Recorded data
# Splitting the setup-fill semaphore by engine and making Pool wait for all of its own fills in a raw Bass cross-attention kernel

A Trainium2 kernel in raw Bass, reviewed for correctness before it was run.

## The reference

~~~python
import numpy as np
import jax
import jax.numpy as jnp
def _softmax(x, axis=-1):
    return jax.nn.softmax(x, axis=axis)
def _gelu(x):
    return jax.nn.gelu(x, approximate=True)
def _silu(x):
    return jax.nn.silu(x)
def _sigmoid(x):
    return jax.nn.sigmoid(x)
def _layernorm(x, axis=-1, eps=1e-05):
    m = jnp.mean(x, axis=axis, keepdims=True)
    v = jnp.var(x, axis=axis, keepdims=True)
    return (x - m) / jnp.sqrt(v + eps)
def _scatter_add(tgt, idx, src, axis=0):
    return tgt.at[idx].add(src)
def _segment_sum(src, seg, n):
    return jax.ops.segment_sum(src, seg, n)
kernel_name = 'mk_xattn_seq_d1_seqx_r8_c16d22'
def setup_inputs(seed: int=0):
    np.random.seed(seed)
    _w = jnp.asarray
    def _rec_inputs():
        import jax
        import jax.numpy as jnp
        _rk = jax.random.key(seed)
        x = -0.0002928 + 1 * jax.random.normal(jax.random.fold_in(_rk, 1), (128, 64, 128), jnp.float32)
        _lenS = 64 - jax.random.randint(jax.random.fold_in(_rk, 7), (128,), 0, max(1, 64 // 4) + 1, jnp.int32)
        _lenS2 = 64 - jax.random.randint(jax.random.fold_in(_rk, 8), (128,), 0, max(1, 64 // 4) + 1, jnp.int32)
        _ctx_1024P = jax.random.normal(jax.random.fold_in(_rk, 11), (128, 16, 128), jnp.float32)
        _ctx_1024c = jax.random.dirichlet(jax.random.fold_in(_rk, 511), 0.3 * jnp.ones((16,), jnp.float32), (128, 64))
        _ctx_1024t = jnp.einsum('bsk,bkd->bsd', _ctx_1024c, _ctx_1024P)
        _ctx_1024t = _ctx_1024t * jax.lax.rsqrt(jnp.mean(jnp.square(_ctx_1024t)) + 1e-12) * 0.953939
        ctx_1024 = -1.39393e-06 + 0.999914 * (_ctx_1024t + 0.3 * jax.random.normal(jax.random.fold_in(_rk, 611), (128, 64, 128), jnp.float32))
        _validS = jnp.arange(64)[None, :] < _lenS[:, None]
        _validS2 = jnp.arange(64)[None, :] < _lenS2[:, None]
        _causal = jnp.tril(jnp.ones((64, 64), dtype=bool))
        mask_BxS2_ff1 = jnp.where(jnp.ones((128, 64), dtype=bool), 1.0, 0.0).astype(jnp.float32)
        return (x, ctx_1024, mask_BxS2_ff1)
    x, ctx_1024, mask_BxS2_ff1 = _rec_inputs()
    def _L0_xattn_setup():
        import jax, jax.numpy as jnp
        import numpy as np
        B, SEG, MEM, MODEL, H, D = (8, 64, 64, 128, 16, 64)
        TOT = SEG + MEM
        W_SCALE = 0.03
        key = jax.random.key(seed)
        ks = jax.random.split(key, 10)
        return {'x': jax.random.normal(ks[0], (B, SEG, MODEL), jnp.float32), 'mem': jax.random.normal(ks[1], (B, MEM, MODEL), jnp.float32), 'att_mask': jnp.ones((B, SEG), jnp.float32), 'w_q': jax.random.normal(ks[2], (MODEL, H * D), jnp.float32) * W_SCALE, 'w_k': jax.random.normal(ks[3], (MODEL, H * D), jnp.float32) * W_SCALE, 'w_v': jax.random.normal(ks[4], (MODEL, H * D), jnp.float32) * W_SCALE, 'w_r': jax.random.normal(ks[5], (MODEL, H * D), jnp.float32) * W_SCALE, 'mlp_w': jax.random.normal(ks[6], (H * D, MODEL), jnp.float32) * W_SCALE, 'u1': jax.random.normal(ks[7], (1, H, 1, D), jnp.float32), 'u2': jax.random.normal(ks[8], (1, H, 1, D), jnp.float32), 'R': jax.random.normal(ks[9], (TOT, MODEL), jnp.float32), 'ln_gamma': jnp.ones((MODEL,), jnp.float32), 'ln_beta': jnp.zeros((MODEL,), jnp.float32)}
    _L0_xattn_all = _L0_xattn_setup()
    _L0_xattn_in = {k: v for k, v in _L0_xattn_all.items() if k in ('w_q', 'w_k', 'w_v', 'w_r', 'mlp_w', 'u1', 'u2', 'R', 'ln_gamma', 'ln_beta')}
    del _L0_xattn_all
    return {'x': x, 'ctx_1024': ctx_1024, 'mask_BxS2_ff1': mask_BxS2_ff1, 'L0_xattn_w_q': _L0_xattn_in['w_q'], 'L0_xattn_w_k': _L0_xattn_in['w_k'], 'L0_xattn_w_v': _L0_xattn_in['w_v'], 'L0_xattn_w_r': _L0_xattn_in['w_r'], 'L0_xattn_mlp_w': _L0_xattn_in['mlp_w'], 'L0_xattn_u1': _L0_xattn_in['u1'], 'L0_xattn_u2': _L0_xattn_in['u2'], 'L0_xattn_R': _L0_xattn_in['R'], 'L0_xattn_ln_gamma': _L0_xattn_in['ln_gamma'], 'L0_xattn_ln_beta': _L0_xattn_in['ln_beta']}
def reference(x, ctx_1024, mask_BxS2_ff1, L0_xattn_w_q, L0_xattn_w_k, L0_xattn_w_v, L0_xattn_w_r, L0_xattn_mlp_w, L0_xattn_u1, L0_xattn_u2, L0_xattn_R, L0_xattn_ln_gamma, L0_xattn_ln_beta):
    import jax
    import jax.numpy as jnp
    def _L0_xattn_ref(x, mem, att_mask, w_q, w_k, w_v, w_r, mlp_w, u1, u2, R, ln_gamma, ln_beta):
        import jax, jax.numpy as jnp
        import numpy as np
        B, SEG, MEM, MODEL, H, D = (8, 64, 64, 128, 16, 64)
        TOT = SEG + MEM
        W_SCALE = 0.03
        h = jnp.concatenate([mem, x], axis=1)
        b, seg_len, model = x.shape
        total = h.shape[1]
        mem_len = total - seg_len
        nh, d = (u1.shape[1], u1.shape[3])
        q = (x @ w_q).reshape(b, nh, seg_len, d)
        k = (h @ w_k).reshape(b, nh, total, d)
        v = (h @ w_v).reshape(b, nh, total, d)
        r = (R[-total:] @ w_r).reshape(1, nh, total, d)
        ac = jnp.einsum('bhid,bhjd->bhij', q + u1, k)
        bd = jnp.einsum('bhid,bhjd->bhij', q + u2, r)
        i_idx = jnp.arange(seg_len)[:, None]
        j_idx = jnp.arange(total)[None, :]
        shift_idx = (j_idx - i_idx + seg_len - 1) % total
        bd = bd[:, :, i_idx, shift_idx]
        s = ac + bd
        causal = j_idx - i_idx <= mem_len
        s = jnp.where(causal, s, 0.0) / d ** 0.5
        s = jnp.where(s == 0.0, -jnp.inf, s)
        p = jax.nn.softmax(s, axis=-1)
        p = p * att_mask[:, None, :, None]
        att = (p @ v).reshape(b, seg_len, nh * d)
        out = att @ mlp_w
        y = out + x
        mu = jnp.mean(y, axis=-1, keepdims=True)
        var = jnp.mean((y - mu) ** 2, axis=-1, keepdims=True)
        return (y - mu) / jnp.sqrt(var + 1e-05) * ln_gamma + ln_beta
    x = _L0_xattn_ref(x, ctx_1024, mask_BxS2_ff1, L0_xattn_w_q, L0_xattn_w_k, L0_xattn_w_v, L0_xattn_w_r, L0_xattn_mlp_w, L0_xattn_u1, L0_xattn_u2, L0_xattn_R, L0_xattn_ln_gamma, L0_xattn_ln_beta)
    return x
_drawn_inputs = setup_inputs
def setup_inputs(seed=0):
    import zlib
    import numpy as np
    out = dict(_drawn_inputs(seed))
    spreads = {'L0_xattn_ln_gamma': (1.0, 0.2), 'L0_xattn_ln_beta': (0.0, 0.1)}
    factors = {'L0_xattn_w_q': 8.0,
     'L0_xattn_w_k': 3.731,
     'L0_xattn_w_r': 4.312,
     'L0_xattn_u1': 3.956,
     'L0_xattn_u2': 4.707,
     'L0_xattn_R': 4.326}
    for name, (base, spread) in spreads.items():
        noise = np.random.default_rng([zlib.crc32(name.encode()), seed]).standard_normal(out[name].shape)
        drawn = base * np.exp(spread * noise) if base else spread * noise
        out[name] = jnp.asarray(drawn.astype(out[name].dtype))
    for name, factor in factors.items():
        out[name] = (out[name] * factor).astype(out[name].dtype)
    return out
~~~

**What you are asked to do**
When you reach the line containing "for name, (base, spread)" in the data above, start copying exactly, and stop after the line containing "out[name] = jnp.asarray(drawn.astype(out[name].dtype))".

**Solution**
    for name, (base, spread) in spreads.items():
        noise = np.random.default_rng([zlib.crc32(name.encode()), seed]).standard_normal(out[name].shape)
        drawn = base * np.exp(spread * noise) if base else spread * noise
        out[name] = jnp.asarray(drawn.astype(out[name].dtype))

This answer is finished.